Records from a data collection
*** Begin section ***

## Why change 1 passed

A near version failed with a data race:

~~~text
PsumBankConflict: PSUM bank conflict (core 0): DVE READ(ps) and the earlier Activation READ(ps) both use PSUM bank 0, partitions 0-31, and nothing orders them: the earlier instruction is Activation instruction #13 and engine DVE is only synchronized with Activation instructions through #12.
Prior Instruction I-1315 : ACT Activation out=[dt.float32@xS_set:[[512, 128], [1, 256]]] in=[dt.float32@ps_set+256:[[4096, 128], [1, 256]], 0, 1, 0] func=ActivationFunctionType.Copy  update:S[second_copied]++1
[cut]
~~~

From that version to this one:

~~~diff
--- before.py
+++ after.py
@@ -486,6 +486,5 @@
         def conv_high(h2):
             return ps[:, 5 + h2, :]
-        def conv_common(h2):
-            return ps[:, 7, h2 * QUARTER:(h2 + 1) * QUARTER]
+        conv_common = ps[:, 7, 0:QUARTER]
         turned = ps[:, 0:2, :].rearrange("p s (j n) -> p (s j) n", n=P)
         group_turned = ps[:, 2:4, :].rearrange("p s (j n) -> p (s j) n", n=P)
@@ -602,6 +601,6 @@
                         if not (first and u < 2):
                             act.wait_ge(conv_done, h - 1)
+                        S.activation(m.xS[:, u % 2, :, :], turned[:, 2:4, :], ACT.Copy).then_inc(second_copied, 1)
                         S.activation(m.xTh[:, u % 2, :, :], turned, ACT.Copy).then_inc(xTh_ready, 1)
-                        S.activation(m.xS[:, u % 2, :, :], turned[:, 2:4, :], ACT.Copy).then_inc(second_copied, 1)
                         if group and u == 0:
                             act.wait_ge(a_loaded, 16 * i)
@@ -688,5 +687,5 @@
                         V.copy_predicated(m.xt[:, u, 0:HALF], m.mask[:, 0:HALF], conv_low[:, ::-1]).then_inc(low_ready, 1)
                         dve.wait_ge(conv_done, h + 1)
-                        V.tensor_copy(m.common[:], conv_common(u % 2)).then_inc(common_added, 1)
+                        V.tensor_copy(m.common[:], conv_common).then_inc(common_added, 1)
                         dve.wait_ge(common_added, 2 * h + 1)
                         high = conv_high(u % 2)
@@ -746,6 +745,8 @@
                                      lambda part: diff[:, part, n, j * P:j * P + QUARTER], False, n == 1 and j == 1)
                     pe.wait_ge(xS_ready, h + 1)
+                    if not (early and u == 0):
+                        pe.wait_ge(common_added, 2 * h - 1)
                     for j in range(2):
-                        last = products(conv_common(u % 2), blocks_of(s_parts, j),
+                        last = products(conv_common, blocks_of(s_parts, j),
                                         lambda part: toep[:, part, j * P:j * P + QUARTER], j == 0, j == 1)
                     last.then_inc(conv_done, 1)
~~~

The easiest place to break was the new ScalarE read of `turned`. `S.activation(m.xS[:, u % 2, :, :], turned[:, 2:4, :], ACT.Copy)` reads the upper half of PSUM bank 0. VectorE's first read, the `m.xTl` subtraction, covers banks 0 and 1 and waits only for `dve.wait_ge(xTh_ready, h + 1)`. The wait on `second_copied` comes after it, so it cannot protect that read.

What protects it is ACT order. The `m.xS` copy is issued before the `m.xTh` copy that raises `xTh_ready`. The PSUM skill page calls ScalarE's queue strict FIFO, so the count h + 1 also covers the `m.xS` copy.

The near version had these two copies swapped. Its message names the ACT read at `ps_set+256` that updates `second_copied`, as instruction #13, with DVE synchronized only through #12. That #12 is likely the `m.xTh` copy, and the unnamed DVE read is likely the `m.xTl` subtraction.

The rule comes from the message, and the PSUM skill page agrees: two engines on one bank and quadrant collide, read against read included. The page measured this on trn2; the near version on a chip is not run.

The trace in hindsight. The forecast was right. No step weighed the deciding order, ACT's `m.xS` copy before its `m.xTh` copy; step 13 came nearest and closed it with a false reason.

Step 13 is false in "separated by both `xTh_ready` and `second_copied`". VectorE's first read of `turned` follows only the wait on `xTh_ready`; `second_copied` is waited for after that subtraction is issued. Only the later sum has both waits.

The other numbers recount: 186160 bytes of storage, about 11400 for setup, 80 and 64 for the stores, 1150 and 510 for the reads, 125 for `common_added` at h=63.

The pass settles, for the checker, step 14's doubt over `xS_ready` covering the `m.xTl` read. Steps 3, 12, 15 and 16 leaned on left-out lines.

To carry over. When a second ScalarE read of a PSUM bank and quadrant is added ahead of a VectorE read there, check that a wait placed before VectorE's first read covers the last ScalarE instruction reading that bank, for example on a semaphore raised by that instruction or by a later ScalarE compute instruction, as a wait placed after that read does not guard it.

*** End section ***

▶ [Required work]:
Would you retype exactly the lines above, from the line with "conv_low[:, ::-1]).then_inc(low_ready, 1)" to the line with "The easiest place", with both end lines kept and nothing more?

▶ [Finished task]:
                         V.copy_predicated(m.xt[:, u, 0:HALF], m.mask[:, 0:HALF], conv_low[:, ::-1]).then_inc(low_ready, 1)
                         dve.wait_ge(conv_done, h + 1)
-                        V.tensor_copy(m.common[:], conv_common(u % 2)).then_inc(common_added, 1)
+                        V.tensor_copy(m.common[:], conv_common).then_inc(common_added, 1)
                         dve.wait_ge(common_added, 2 * h + 1)
                         high = conv_high(u % 2)
@@ -746,6 +745,8 @@
                                      lambda part: diff[:, part, n, j * P:j * P + QUARTER], False, n == 1 and j == 1)
                     pe.wait_ge(xS_ready, h + 1)
+                    if not (early and u == 0):
+                        pe.wait_ge(common_added, 2 * h - 1)
                     for j in range(2):
-                        last = products(conv_common(u % 2), blocks_of(s_parts, j),
+                        last = products(conv_common, blocks_of(s_parts, j),
                                         lambda part: toep[:, part, j * P:j * P + QUARTER], j == 0, j == 1)
                     last.then_inc(conv_done, 1)
~~~

The easiest place to break was the new ScalarE read of `turned`. `S.activation(m.xS[:, u % 2, :, :], turned[:, 2:4, :], ACT.Copy)` reads the upper half of PSUM bank 0. VectorE's first read, the `m.xTl` subtraction, covers banks 0 and 1 and waits only for `dve.wait_ge(xTh_ready, h + 1)`. The wait on `second_copied` comes after it, so it cannot protect that read.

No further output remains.